The AGENTS.md describe how to interact with AWS to set up the resources required to get this working, and recommendations for datastores to keep it cheap. Like sqlite mounted to gp3 storage.
And for these applications to send messages, it requires some configuration like twilio/sendgrid logins, etc but I have a worker which these ‘microservices’ can dispatch tasks too.
(As an aside: It looks like we moved from microservices to monoliths and are now moving back to microservices. I need to write a followup to my “project structure opinions” article)
This structure has worked well for a project in use by others already, and as I pare it down to this “generic application / specific application” distinction it’s getting faster and faster to deploy apps.
The goal is to eventually be able to just prompt something to a subdomain, and give the llm some basic tools and libraries to accomplish tasks that would otherwise require external service integrations.
IoT with AI I recently installed a home assistant setup in my home. The classic usecase for llms is a ‘jarvis’-style interface where I can tell it to turn off the lights and it turns off the lights.
But more interesting to me is if I can get it to generate code which reads and interacts with the home assistant platform.
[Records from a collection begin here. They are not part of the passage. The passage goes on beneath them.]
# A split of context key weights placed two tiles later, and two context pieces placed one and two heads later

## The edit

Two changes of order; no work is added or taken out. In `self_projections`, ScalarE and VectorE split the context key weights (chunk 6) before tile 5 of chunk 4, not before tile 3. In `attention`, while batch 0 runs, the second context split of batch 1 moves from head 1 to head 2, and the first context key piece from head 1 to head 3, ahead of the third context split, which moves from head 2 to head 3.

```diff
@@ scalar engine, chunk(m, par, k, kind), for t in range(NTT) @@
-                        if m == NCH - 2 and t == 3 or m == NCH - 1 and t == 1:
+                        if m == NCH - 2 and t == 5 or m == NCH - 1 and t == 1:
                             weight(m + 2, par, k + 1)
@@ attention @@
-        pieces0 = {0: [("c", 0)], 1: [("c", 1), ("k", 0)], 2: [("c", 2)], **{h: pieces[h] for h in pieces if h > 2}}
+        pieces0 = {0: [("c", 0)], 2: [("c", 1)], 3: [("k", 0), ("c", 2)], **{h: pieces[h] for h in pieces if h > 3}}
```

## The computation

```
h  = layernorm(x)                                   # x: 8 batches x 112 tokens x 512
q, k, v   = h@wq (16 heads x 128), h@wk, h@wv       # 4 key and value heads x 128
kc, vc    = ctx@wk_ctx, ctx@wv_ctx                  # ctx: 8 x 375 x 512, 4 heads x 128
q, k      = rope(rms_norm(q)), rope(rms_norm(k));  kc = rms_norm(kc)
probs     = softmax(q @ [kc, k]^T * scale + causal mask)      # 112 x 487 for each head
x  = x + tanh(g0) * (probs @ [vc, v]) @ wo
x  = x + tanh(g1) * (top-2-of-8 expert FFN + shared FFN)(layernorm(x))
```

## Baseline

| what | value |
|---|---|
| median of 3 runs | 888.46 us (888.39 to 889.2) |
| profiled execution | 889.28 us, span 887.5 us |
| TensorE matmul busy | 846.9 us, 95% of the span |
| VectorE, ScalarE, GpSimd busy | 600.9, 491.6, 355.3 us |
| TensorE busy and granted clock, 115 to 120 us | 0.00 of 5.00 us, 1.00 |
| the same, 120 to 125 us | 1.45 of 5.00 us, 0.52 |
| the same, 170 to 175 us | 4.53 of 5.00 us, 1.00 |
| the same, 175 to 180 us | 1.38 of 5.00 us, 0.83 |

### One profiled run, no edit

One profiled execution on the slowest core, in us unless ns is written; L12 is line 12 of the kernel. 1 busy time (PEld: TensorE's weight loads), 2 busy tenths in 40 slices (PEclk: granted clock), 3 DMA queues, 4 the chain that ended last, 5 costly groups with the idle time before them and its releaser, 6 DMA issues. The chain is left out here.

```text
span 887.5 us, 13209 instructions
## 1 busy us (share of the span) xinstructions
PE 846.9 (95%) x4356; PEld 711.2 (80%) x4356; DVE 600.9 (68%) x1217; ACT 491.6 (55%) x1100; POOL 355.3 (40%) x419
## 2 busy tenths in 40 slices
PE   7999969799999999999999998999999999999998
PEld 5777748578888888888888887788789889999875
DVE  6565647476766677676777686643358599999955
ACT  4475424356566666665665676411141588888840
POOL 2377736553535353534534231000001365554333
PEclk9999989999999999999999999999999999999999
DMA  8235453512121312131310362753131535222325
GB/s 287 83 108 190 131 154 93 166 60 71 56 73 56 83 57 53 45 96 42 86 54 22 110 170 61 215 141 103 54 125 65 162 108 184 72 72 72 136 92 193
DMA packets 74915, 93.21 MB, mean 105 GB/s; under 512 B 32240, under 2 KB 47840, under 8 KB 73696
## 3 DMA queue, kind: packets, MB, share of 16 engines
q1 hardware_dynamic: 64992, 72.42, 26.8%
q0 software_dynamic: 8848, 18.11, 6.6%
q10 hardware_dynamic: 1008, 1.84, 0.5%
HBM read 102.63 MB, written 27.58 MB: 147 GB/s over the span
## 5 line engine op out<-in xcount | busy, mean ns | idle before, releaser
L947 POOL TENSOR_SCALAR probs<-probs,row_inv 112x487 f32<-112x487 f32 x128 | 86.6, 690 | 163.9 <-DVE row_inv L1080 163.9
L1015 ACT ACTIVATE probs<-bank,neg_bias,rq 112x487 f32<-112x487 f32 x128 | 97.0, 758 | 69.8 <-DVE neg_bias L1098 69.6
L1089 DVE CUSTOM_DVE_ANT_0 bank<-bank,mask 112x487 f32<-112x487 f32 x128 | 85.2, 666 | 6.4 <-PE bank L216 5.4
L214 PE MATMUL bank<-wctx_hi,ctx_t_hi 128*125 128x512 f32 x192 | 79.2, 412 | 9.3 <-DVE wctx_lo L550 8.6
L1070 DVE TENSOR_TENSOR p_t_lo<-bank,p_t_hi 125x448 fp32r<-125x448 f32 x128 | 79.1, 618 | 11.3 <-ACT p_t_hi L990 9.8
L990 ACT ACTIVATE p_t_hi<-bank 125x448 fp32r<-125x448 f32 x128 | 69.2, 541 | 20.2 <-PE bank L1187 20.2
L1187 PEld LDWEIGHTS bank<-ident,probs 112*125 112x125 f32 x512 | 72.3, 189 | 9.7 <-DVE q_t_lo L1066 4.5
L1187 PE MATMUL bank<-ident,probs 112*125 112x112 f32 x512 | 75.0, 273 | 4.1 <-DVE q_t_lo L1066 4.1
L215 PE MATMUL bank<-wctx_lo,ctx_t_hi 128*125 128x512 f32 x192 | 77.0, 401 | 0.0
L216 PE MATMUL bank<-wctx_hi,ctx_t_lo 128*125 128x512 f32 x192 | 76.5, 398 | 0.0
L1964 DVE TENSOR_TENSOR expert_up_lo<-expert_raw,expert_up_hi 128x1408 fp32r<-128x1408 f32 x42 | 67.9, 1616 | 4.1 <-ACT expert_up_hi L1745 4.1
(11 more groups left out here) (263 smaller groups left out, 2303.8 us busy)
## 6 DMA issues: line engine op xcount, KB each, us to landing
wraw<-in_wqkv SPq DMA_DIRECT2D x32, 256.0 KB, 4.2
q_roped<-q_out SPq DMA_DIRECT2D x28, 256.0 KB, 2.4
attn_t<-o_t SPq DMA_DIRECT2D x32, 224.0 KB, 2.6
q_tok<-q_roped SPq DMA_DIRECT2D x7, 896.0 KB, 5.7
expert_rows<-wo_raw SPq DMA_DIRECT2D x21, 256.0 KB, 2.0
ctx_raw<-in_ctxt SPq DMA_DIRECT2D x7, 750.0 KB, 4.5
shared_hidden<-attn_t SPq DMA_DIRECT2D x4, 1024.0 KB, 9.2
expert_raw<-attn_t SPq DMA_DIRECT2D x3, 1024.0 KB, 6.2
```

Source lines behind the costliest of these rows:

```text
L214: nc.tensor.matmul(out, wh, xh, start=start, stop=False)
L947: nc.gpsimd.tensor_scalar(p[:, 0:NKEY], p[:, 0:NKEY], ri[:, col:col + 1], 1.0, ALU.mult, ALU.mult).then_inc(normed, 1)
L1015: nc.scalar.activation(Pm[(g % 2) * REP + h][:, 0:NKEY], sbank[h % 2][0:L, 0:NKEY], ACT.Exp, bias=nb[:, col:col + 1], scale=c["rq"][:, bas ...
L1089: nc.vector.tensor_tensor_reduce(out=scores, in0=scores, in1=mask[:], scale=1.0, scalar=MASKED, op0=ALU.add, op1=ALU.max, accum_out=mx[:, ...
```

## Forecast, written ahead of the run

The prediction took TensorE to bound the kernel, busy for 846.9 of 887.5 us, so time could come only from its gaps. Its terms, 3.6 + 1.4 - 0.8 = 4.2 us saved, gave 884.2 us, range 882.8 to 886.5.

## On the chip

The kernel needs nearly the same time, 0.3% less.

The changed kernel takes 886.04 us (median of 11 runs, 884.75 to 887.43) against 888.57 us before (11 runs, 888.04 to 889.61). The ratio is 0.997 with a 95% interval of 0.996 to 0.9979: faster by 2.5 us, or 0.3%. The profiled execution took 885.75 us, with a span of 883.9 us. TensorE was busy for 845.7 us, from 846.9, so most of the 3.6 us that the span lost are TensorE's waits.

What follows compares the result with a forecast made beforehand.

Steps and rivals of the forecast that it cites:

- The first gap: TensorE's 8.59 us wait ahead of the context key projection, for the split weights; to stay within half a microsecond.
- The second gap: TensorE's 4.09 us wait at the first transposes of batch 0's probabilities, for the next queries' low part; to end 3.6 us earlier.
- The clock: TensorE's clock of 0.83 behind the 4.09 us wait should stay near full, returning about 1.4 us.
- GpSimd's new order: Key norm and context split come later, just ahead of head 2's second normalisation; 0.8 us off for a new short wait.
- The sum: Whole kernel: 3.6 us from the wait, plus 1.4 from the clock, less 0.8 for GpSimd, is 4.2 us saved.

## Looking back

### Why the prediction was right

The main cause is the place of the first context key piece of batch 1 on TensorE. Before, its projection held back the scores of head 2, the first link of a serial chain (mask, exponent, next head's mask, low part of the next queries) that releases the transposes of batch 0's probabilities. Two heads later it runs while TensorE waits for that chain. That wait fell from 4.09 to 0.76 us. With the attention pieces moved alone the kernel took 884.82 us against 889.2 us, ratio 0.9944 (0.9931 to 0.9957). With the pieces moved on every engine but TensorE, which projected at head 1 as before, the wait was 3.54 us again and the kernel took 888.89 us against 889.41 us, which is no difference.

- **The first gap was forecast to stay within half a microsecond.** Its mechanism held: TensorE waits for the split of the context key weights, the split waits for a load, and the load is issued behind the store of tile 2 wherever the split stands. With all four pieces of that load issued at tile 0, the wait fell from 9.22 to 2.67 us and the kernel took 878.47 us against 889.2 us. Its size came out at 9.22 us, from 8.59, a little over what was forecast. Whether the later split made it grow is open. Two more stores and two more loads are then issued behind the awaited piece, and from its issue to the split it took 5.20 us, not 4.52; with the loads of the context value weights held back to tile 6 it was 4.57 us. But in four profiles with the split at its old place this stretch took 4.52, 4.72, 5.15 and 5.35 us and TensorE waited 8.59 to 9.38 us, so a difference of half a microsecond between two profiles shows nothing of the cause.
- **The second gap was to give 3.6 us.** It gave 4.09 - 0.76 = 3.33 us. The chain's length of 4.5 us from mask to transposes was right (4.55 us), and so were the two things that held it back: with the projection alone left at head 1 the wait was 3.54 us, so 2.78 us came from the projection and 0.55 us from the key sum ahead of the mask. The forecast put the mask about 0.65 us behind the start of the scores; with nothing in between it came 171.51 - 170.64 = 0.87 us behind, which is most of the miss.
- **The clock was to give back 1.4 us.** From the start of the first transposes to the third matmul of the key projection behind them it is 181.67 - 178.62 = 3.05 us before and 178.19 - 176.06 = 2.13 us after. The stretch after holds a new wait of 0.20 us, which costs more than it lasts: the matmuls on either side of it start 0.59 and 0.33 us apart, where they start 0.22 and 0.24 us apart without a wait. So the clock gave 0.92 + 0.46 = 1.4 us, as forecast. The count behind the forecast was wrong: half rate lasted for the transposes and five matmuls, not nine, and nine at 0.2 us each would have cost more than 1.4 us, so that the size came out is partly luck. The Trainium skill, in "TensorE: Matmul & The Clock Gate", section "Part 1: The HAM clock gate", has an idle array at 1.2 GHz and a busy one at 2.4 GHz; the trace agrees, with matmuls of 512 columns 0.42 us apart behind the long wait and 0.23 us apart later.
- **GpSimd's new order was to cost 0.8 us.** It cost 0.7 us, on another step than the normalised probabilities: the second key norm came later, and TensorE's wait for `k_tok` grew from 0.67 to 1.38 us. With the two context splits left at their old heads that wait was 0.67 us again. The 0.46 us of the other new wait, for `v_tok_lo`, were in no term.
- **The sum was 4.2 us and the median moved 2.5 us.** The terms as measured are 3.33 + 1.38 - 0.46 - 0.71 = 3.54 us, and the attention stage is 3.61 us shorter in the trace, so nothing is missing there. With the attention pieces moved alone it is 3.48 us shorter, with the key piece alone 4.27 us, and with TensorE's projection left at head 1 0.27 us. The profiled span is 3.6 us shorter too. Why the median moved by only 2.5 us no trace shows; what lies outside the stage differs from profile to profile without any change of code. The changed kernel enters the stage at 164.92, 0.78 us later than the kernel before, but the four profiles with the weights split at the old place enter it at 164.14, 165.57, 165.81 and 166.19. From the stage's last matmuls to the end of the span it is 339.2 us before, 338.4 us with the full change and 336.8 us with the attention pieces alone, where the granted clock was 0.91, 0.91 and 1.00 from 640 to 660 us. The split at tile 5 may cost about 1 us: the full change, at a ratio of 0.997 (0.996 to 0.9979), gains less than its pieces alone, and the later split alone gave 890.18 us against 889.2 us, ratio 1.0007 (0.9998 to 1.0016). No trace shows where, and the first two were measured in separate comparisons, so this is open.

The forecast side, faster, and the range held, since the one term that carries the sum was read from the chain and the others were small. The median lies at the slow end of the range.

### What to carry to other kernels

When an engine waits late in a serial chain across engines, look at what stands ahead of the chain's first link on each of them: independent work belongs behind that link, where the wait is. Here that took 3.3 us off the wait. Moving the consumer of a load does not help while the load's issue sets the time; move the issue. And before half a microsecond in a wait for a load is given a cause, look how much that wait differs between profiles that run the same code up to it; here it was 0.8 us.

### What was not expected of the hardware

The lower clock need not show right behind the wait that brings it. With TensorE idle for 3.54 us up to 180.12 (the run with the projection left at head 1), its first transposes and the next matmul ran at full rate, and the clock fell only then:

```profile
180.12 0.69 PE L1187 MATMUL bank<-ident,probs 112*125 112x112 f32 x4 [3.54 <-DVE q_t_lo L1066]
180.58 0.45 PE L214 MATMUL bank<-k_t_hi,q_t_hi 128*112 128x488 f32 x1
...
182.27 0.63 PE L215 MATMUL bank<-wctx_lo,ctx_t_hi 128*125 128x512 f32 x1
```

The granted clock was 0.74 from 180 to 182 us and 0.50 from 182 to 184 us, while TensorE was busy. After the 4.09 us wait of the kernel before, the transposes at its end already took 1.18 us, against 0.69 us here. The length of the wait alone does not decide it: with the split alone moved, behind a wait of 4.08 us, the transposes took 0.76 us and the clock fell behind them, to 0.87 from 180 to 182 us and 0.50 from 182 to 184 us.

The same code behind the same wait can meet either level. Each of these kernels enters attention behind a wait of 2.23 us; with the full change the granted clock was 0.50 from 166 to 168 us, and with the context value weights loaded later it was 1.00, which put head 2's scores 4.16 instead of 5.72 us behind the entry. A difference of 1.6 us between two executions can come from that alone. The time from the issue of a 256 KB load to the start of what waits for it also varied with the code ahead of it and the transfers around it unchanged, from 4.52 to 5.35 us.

For example, asking it to turn off the lights at sunset on every weekday, or to let me know when a package gets here by enabling some image recognition task on the front porch camera; texting me when it sees a box.
I’ve had enough fun playing with pure software, and am ready to expand into the world of hardware which interacts with the world we live and breath in.
Sandboxing An experiment I am trying is allowing a tightly-scoped part of the codebase be a little fuzzy, allowing for pydantic classes to be generated in a sandbox.
As enough data comes in from a stream, it could determine what the structure of the data is and codify a pydantic class, assuming it won’t change in the future.
Another aspect is having some backend code which exposes a library to a frontend, so users can ask natural language questions and have the system generate code to be run in a sandbox to return results to the user.
Cloudflare is already offering a sandbox product and I won’t be surprised when this is the next buzzword being thrown around on the business side of tech.
Advantages of Fast LLMs I’ve been experimenting with models that are optimized for speed like Mercury. They aren’t very robust, but I believe we will have faster and faster models like how we transcended slow internet modems.
Working on Ambitious Projects There are some repos I’ve been iterating on that are a lot of work and technically complex. With LLMs, I hope I can put more cycles into these projects.
Conclusion
Not much else to say. I’m excited about this, and if my usage of AI and increased productivity is any indication, I’ll continue to work with code, writing or prompting, for the coming years.